ADZINE: Welche Communities würden Sie mal so grob unterscheiden, denn eine Markencommunity wie z.B. bei Jägermeister unterscheidet sich ja gänzlich von etwa dem Communityansatz einer Tauschbörse wie Hitflip.

Roder: Absolut. Nun gibt es natürlich unglaublich viele Faktoren, anhand derer man Communities in verschiedene Kategorien sortieren kann. Da die Welt und deren wissenschaftliche Erfassung mehr als genug Komplexität bieten, bin ich immer ein Freund davon, es möglichst einfach zu halten. Ich unterscheide grundsätzlich zwischen "natürlichen" Communities und "künstlichen" Marken-Communities. Erstgenannte sind solche, die aufgrund bereits vorhandenen User-Interesses ohnehin wachsen, weil sie sich mit Themen wie Tierhaltung, Gesundheit, Sport etc. befassen. Die "künstlichen" Marken-Communities sind diejenigen, bei denen eine Marke versucht, für ein Produkt, "über das man gemeinhin nicht spricht", eine Community aufzubauen - also zum Beispiel eine für Damenbinden oder für männliche Intimrasur.

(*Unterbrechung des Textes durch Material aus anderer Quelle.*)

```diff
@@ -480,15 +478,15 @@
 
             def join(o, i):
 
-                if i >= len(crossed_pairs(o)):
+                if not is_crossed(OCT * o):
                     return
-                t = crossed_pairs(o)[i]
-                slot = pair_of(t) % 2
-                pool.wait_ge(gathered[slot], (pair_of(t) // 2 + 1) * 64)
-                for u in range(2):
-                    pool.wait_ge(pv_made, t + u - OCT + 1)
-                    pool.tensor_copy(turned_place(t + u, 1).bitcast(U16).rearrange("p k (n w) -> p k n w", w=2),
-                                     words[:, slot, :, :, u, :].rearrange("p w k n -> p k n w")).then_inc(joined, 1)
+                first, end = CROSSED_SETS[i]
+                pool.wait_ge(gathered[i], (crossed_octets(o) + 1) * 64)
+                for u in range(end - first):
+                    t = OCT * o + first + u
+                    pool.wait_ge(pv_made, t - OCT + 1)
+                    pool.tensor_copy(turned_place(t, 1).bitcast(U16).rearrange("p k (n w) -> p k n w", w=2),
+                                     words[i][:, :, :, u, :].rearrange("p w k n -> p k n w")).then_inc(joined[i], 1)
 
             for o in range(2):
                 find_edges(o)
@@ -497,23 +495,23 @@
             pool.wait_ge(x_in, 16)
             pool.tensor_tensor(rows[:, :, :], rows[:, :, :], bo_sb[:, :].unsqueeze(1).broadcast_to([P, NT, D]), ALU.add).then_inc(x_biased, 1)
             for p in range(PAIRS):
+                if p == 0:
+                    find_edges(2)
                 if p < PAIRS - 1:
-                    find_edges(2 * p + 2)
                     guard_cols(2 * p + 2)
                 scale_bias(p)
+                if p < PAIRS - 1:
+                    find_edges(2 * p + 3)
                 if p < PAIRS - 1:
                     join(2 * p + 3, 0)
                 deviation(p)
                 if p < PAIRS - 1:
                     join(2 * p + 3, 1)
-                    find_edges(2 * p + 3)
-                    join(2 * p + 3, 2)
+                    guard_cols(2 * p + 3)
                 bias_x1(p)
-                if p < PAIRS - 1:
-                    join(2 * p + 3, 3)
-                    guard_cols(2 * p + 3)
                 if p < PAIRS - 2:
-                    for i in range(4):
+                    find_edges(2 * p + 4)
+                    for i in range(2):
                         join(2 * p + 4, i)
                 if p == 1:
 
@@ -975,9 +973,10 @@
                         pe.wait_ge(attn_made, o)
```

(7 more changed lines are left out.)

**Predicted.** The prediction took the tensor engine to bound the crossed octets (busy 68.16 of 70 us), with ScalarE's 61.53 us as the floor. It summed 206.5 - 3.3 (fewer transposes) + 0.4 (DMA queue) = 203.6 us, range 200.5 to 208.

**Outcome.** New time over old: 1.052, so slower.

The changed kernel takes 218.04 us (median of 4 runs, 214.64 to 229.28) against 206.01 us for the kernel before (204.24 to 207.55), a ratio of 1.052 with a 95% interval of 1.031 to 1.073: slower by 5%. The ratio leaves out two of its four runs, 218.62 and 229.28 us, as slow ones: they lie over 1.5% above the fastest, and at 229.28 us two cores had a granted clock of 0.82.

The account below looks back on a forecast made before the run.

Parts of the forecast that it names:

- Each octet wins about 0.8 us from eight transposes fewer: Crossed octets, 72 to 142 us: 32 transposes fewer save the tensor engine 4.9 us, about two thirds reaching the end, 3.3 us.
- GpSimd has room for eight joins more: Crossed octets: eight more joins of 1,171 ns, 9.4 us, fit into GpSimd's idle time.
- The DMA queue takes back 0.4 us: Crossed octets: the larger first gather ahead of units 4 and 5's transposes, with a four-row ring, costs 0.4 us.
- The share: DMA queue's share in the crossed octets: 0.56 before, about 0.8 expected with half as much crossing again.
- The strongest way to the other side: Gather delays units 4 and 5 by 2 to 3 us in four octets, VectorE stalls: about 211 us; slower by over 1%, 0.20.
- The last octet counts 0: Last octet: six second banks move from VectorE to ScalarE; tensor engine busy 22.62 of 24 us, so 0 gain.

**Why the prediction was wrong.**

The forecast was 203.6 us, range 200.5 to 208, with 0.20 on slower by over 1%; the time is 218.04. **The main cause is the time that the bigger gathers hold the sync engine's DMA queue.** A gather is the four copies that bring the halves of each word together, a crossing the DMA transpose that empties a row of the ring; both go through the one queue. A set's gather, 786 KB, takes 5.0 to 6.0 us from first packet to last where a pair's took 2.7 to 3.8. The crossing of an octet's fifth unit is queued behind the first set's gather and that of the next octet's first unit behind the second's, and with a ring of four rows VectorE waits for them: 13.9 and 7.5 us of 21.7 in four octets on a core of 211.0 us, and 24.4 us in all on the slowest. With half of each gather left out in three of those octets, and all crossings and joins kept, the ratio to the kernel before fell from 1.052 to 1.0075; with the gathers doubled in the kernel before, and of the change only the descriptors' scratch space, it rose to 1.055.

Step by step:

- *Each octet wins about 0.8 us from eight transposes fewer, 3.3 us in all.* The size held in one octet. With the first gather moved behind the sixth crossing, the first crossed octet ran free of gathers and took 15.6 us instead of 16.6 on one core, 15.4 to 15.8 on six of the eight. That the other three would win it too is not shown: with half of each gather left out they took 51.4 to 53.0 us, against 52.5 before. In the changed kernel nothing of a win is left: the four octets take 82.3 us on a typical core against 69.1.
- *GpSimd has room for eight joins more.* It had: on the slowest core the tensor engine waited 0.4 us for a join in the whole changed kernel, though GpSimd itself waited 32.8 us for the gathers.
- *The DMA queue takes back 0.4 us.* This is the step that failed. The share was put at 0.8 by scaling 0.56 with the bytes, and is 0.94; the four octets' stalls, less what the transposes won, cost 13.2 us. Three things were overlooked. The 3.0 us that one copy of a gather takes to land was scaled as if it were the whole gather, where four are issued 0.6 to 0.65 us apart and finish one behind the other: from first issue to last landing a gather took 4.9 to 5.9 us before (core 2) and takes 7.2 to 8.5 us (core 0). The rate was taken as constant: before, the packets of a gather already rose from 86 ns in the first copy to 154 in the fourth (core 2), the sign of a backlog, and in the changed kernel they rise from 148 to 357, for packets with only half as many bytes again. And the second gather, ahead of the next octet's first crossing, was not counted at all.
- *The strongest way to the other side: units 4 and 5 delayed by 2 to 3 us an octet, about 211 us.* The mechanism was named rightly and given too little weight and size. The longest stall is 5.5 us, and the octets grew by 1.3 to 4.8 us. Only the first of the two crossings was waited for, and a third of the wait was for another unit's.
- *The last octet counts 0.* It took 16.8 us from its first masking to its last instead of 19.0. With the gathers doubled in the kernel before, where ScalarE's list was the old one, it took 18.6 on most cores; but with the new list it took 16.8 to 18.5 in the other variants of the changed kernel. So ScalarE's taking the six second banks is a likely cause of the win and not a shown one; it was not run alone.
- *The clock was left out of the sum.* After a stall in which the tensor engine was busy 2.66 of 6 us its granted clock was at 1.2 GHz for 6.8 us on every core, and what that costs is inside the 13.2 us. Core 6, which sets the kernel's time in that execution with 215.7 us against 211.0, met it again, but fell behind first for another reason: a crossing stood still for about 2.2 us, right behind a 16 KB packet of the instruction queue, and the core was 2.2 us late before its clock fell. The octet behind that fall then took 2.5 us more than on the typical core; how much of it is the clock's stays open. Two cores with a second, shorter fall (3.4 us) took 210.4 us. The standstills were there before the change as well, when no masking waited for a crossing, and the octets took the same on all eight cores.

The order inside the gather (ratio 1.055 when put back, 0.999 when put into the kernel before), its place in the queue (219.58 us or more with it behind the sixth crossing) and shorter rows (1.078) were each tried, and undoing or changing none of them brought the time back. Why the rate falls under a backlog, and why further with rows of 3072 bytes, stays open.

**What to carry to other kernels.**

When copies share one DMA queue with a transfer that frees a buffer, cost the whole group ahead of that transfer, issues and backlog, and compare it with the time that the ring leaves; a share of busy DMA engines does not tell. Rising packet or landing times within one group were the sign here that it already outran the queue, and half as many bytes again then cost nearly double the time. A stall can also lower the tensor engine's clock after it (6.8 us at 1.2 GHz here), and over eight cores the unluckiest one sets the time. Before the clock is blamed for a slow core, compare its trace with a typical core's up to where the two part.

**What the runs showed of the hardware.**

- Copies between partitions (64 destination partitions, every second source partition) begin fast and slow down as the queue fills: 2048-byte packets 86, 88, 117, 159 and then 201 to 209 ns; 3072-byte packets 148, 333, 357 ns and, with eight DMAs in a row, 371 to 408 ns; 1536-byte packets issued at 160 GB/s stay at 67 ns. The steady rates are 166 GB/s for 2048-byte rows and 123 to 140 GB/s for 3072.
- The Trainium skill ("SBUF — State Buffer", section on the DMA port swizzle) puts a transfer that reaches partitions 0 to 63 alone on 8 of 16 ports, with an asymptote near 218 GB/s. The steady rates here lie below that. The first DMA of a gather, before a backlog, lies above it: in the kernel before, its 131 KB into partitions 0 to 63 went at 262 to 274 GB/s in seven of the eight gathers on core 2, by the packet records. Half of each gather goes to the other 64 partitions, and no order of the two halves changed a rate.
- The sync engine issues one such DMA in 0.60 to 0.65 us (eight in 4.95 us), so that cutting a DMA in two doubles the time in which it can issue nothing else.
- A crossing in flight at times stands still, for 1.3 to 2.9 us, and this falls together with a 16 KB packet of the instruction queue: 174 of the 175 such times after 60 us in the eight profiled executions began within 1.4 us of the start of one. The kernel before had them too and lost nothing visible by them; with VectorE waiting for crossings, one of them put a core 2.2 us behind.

Die Herausforderungen, die sich für Bau und Unterhalt "künstlicher" Marken-Communities stellen, sind natürlich grundsätzlich verschieden von denen, denen ein Community-Manager einer "natürlichen Community" gegenübersteht. Es geht in viel stärkerem Maße um neuropsychologisches und psychologisches Reframing des Themengebiets, das Finden eines memetischen Ansatzes, mit dem auch die "unnatürliche Botschaft" selbsttätig verbreiten wird. Letzten Endes geht es aber auch darum, wie man die Botschaft der zunächst abgeschlossenen Community in den gesellschaftlichen Mainstream integriert, um das Thema zu enttabuisieren und ihm damit höhere kommerzielle Chancen einzuräumen.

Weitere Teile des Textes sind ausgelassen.